Updating Graph Databases with Cypher

Alastair Green, Tobias Lindaaker, Stefan Plantikow, Mats Rydberg, Petra Selmer, Andrés Taylor et al

Approximate Querying for the Property Graph Language Cypher

Petra Selmer et al

2018

Cypher: An Evolving Query Language for Property Graphs

Alastair Green, Tobias Lindaaker, Stefan Plantikow, Mats Rydberg, Petra Selmer, Andrés Taylor et al

Declarative and distributed graph analytics with GRADOOP

Martin Junghanns, Max Kießling et al

openCypher: New Directions in Property Graph Querying

Alastair Green, Martin Junghanns, Max Kießling, Tobias Lindaaker, Stefan Plantikow, Petra Selmer

2017

ACTiCLOUD: Enabling the Next Generation of Cloud Applications

Jim Webber, Davide Grohmann et al

2016

Investigations on Path Indexing for Graph Databases

Jonathan Sumrall, Johan Svensson, Magnus Vejlstrup, Chris Vest, Jim Webber et al

2012

A Programmatic Introduction to Neo4j

Jim Webber

The Graph Traversal Pattern

Peter Neubauer et al

Funding

Neo4j is built upon a solid research foundation. Research is a collaborative endeavor, and we work alongside colleagues in academia to push forward the boundaries of graph data. We offer research funding across a range of activities, from masters level through to project and program funding.

M.Sc. Dissertations

Prospective masters students in computing science or allied disciplines are invited to contact us about thesis-level project opportunities. Students will be supported by our R&D team to build and evaluate real-world database implementations for their thesis. 

Hannes Voigt + others
In the past Neo4j has hosted students from TU Eindhoven, KTH, University of Leipzig, TU Munich, LTH.

Ph.D. scholarships

Building on our successful track record of collaboration with leading research-intensive universities, Neo4j are able to offer a limited number of bursaries for Ph.D. studentships to investigate areas of research interest in graph databases and related fields. Available bursaries are announced through partner universities.

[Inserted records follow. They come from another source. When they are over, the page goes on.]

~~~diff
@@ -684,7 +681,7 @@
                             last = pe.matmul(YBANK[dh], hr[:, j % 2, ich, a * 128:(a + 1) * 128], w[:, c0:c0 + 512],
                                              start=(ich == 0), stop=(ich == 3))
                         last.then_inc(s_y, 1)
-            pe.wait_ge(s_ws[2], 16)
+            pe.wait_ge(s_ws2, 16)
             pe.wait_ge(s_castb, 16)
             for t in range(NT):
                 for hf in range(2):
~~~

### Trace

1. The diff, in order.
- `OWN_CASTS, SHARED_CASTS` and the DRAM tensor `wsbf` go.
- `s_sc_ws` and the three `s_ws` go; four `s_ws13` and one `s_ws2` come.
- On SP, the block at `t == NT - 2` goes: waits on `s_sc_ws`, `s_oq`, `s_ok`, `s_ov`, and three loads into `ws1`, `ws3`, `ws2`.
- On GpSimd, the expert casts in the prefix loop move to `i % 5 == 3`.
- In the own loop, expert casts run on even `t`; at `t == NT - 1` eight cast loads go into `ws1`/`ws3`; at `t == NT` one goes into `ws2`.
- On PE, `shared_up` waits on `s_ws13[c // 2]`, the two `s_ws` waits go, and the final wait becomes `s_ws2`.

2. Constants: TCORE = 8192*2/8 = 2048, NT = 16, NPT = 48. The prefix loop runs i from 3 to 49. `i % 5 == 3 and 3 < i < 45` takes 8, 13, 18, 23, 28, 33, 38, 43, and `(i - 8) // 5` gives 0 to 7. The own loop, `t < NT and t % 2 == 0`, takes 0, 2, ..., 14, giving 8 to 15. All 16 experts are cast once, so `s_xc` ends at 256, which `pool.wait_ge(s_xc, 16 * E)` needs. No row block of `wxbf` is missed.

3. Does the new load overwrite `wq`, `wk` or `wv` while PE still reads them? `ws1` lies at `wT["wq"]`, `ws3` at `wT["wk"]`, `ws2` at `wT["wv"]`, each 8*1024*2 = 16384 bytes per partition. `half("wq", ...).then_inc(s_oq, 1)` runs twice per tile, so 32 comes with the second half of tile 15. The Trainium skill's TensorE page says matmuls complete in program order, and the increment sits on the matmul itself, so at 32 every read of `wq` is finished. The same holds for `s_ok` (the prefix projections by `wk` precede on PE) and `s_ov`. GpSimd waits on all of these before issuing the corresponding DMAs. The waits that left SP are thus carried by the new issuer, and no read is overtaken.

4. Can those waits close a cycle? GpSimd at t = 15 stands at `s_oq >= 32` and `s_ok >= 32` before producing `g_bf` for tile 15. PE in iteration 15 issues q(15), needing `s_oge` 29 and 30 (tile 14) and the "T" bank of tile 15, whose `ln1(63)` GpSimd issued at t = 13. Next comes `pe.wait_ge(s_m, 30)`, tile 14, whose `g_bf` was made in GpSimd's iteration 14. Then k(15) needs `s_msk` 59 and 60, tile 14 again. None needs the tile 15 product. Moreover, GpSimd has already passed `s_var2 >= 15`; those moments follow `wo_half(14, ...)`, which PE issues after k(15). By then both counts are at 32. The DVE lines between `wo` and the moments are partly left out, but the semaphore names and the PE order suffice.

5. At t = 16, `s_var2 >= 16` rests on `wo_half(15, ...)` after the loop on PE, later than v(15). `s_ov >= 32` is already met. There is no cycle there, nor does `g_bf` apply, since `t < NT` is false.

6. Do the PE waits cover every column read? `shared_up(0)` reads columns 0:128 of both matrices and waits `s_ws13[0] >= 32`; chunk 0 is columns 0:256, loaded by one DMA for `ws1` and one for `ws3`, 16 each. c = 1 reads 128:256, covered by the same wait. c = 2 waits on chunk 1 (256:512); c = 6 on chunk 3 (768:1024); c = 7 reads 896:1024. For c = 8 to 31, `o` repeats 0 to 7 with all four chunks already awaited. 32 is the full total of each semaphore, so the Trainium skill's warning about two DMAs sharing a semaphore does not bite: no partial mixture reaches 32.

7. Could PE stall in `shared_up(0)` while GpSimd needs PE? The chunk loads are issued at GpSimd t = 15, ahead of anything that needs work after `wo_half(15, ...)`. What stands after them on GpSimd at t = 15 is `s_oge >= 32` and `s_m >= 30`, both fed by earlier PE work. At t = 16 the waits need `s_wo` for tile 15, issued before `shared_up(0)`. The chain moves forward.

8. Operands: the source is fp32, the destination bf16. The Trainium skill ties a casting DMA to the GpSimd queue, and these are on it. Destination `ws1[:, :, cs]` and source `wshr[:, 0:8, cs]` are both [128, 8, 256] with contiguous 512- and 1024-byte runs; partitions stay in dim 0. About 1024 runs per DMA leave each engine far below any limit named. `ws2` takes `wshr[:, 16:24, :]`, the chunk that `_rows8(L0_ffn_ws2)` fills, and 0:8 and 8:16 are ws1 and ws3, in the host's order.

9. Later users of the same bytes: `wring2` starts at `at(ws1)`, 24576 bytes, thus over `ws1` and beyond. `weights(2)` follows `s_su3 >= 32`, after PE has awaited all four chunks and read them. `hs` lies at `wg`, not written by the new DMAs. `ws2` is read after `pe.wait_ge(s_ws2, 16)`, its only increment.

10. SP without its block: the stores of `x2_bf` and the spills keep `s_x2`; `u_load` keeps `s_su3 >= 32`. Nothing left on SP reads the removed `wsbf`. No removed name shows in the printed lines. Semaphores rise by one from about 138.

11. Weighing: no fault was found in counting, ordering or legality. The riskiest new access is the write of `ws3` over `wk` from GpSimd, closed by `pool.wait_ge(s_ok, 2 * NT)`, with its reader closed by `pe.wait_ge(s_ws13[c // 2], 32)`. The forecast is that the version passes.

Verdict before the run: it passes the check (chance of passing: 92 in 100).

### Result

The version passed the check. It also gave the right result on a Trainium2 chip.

Previously Neo4j has sponsored students from Newcastle University and Birkbeck University of London.

Post-Doctoral funding

Neo4j researchers collaborate with leading research institutions on the most challenging graph database research problems. Funding is made available to partner universities for post-doctoral staff to work on medium-term systems research in graph databases.

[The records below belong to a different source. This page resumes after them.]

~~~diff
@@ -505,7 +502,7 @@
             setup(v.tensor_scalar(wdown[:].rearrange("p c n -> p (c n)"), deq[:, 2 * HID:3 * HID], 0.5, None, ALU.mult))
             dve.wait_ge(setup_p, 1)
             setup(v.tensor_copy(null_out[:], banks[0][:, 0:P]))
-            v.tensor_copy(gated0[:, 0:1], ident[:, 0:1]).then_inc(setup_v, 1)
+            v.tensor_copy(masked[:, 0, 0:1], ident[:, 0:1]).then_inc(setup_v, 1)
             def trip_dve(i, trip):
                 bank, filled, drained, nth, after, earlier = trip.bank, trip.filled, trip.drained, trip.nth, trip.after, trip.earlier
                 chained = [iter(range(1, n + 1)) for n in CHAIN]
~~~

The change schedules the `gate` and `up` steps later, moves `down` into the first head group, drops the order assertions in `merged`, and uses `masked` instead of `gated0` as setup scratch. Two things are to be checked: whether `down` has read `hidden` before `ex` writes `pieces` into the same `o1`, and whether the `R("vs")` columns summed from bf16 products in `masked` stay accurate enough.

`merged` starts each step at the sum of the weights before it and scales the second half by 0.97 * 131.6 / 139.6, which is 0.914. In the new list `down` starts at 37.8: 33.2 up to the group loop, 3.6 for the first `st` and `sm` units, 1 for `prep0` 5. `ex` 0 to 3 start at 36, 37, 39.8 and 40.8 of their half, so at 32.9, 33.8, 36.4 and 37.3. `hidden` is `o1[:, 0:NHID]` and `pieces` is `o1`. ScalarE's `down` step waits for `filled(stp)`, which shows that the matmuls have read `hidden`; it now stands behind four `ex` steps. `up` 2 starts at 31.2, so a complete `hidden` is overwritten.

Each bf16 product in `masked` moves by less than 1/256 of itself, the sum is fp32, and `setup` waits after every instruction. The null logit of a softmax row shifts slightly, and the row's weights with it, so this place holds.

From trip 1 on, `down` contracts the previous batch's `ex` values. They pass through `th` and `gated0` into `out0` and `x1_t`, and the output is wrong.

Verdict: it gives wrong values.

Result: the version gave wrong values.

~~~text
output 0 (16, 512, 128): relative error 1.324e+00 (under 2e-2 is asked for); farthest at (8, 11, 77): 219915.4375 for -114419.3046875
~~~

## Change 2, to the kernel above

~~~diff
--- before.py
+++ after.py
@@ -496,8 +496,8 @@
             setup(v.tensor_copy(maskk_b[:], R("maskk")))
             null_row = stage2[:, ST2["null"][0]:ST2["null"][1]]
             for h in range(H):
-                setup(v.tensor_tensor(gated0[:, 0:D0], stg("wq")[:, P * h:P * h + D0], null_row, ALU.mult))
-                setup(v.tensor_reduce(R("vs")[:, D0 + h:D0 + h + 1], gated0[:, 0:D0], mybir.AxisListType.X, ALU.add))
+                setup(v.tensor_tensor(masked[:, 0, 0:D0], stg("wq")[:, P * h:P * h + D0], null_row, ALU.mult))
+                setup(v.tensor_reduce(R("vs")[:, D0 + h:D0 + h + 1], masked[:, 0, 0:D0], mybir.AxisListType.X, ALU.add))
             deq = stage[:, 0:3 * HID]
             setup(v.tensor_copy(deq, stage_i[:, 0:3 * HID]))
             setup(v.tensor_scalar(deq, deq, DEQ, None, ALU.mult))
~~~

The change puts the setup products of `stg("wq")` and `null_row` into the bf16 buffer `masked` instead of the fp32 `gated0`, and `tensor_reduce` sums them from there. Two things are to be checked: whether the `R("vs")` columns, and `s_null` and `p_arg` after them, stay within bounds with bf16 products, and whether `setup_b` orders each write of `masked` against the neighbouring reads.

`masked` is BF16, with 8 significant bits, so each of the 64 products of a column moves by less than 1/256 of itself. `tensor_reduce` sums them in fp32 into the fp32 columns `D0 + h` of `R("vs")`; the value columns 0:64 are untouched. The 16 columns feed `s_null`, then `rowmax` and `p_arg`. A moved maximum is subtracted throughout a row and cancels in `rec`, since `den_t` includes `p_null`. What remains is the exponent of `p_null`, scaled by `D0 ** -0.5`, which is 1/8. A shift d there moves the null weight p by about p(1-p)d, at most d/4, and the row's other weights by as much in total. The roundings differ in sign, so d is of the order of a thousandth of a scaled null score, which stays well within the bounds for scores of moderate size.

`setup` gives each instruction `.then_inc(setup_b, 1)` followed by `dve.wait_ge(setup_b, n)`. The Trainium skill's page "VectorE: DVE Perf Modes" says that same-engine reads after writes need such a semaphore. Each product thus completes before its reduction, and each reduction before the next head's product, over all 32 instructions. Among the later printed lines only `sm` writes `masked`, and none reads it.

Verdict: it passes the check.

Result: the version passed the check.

Presently Neo4j is working with Newcastle University, LIRIS, and UC Berkeley.

Collaborations

Examples of Neo4j’s current and past research collaborations can be found below.

Ongoing Academic Projects

Newcastle University (UK)

Neo4j is engaged with the team lead by Dr Paul Ezhilchelvan and Prof Isi Mitrani working on novel transaction protocols for graph databases. The work has involved the design, modeling, verification and implementation of new kinds of transaction processing protocols for scalable, fault-tolerant graph databases. The work is an ongoing collaboration with Ph.D. students on the team having the opportunity to intern at Neo4j as part of their studies.

Ongoing Academic Projects

LIRIS (France)

Neo4j support the ongoing work of Prof Angela Bonifati and her team on query languages for graphs, including both Neo4j’s Cypher and the forthcoming ISO GQL standard.

Multi-Institution Projects

ACTiCLOUD

An EC funded H2020 research project to create elastic infrastructure for the cloud, including servers with large aggregate RAM and cores. As part of this work, Neo4j performed research to exploit the aggregate resources provided by the underlying platform by extending the Cypher runtime and query planner to execute queries in a parallel and NUMA-aware fashion.

Even on standard hardware the results of this research means that Cypher queries can be parallelized and have locality cost built into their query plans. Since Neo4j 5.13, users have been able to efficiently run large graph analytics jobs in the database that have previously been the domain of compute platforms, using the parallel runtime, without custom code.

Multi-Institution Projects

LDBC

Neo4j was a founding member of the Linked Data Benchmark Council (LDBC). LDBC is an independent authority for specifying benchmarks, benchmarking procedures and verifying/publishing results for software systems designed to manage connected data. Since its foundation other database vendors have joined the effort, including: Oracle, IBM, AWS, and SAP.